## WORK REQUEST
Copy out exactly the lines from the first line of the material below through the line containing "return psum[:, bank(work, i), :]", and nothing beyond them.

## DATA EXTRACTS
▬▬▬▬▬▬

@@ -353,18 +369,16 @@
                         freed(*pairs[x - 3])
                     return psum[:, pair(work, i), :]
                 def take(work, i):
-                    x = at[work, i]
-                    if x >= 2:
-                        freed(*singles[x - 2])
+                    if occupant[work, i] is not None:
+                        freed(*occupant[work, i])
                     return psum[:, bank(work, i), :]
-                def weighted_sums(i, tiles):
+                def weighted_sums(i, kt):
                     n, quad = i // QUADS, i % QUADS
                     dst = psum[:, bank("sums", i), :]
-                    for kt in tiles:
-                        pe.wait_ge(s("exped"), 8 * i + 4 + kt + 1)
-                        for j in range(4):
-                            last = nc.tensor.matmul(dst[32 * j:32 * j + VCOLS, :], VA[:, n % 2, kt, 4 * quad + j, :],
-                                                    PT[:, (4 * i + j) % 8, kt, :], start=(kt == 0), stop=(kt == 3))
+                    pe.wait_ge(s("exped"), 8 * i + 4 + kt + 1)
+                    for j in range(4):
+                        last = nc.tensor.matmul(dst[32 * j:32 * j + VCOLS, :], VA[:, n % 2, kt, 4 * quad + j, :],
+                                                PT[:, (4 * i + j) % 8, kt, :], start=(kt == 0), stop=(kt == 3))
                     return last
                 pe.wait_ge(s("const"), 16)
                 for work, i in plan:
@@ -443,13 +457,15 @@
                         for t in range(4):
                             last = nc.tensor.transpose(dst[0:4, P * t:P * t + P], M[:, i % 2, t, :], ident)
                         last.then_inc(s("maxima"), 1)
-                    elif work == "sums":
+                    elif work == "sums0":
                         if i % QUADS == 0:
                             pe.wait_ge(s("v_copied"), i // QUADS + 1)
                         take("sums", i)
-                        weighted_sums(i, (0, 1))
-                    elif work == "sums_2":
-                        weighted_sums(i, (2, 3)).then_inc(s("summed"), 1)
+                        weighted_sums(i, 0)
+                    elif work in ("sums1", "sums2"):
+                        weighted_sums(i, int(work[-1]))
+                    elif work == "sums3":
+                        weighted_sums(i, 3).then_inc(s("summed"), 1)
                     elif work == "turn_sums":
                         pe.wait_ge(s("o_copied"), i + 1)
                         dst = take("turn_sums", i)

▬▬▬▬▬▬

## TASK ANSWER
@@ -353,18 +369,16 @@
                         freed(*pairs[x - 3])
                     return psum[:, pair(work, i), :]
                 def take(work, i):
-                    x = at[work, i]
-                    if x >= 2:
-                        freed(*singles[x - 2])
+                    if occupant[work, i] is not None:
+                        freed(*occupant[work, i])
                     return psum[:, bank(work, i), :]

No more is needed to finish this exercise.